_TASK STATEMENT_: Set down word for word each line from the start of the listing through the line that contains "one multiply per", both included.

BEGIN

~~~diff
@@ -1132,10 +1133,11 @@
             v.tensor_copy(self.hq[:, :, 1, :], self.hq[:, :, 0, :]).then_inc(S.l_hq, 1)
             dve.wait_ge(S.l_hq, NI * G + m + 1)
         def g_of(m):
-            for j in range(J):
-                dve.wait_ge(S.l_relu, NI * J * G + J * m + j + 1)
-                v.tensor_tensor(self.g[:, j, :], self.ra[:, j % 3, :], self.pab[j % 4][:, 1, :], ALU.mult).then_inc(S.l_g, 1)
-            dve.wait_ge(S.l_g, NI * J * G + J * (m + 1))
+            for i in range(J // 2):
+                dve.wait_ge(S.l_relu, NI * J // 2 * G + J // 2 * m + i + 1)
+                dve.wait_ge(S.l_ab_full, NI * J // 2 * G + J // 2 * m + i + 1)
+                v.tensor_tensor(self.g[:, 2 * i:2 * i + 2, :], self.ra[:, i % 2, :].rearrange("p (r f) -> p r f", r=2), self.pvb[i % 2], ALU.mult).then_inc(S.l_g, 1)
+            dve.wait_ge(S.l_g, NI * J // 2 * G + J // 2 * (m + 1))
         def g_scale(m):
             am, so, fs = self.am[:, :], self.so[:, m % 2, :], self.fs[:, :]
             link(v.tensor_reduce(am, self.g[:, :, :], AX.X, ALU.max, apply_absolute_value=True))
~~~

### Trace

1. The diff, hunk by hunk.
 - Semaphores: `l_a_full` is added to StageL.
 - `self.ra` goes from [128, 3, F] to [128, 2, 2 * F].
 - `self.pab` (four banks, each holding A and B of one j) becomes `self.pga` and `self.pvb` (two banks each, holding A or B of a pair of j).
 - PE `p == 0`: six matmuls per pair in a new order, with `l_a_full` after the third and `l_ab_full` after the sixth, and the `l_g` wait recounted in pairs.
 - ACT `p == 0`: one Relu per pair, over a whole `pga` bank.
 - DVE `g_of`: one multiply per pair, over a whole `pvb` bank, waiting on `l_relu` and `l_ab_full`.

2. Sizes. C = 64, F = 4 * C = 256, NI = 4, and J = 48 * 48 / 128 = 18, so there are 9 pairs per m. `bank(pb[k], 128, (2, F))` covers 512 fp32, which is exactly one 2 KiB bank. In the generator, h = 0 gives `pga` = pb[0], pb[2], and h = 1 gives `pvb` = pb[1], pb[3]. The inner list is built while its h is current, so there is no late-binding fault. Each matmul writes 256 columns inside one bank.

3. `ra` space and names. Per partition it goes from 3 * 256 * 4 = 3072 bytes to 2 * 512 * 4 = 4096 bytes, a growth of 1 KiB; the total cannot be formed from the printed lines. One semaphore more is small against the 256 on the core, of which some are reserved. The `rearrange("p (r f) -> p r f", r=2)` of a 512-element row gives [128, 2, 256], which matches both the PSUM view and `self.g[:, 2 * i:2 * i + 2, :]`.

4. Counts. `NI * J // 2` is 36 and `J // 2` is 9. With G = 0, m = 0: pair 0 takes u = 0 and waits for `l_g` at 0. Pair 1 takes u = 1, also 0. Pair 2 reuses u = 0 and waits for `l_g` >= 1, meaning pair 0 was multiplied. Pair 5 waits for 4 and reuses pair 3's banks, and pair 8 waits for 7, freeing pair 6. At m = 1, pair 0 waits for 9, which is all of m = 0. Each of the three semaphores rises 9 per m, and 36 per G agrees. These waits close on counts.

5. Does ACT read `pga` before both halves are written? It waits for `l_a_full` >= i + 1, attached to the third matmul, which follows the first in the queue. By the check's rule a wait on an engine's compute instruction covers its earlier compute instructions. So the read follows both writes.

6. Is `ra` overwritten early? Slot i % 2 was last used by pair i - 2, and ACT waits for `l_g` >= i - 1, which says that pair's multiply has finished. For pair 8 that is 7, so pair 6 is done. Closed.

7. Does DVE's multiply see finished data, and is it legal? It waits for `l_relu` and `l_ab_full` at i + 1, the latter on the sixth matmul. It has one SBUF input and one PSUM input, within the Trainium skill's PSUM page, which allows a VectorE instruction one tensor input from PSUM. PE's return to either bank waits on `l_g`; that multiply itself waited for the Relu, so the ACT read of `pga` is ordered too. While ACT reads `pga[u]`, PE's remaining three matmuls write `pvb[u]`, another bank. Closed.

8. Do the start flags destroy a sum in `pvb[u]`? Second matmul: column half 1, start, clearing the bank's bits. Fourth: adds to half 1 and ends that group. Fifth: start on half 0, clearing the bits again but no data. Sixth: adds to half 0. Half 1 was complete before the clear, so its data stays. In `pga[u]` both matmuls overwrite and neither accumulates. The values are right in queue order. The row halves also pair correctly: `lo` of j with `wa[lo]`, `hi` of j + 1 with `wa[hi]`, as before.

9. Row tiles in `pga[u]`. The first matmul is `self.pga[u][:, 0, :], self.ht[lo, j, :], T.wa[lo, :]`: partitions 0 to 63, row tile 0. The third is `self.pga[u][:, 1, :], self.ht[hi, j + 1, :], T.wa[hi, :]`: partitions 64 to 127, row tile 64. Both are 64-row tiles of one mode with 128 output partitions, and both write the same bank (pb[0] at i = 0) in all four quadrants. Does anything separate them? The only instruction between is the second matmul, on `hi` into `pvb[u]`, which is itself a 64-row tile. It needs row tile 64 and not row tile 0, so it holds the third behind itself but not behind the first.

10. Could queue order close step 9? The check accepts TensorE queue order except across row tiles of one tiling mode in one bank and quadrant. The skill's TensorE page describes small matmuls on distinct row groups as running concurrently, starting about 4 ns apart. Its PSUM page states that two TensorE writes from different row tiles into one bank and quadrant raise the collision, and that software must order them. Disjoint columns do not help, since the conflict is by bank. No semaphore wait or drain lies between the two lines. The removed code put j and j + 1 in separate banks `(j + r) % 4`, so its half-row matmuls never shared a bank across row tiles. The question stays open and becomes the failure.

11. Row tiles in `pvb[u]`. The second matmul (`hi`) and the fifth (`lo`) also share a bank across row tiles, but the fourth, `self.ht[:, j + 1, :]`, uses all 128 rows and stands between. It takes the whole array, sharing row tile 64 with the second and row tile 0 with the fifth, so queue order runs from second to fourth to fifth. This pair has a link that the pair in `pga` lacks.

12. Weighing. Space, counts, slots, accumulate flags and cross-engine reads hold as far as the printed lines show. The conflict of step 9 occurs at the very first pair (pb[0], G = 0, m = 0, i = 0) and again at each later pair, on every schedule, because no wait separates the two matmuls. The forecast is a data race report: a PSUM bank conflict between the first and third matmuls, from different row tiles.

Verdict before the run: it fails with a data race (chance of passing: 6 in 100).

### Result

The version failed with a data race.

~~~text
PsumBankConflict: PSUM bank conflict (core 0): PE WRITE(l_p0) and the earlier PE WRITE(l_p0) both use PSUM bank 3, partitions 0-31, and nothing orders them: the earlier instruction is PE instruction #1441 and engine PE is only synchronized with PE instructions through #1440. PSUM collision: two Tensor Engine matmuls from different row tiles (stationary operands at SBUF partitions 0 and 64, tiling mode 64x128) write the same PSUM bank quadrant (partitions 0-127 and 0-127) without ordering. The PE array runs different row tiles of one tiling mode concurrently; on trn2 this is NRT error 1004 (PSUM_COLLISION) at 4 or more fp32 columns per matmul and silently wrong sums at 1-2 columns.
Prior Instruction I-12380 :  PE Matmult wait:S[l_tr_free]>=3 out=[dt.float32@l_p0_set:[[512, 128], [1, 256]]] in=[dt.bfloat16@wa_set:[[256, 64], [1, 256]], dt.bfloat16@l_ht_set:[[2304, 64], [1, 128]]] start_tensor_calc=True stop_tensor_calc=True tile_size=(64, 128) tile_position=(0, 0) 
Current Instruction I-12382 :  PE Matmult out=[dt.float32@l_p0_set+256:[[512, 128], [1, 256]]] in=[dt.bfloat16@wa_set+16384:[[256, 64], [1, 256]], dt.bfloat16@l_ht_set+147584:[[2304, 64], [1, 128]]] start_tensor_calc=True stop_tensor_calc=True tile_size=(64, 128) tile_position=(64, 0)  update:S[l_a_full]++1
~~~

END

_REPLY_:
~~~diff
@@ -1132,10 +1133,11 @@
             v.tensor_copy(self.hq[:, :, 1, :], self.hq[:, :, 0, :]).then_inc(S.l_hq, 1)
             dve.wait_ge(S.l_hq, NI * G + m + 1)
         def g_of(m):
-            for j in range(J):
-                dve.wait_ge(S.l_relu, NI * J * G + J * m + j + 1)
-                v.tensor_tensor(self.g[:, j, :], self.ra[:, j % 3, :], self.pab[j % 4][:, 1, :], ALU.mult).then_inc(S.l_g, 1)
-            dve.wait_ge(S.l_g, NI * J * G + J * (m + 1))
+            for i in range(J // 2):
+                dve.wait_ge(S.l_relu, NI * J // 2 * G + J // 2 * m + i + 1)
+                dve.wait_ge(S.l_ab_full, NI * J // 2 * G + J // 2 * m + i + 1)
+                v.tensor_tensor(self.g[:, 2 * i:2 * i + 2, :], self.ra[:, i % 2, :].rearrange("p (r f) -> p r f", r=2), self.pvb[i % 2], ALU.mult).then_inc(S.l_g, 1)
+            dve.wait_ge(S.l_g, NI * J // 2 * G + J // 2 * (m + 1))
         def g_scale(m):
             am, so, fs = self.am[:, :], self.so[:, m % 2, :], self.fs[:, :]
             link(v.tensor_reduce(am, self.g[:, :, :], AX.X, ALU.max, apply_absolute_value=True))
~~~

### Trace

1. The diff, hunk by hunk.
 - Semaphores: `l_a_full` is added to StageL.
 - `self.ra` goes from [128, 3, F] to [128, 2, 2 * F].
 - `self.pab` (four banks, each holding A and B of one j) becomes `self.pga` and `self.pvb` (two banks each, holding A or B of a pair of j).
 - PE `p == 0`: six matmuls per pair in a new order, with `l_a_full` after the third and `l_ab_full` after the sixth, and the `l_g` wait recounted in pairs.
 - ACT `p == 0`: one Relu per pair, over a whole `pga` bank.
 - DVE `g_of`: one multiply per pair, over a whole `pvb` bank, waiting on `l_relu` and `l_ab_full`.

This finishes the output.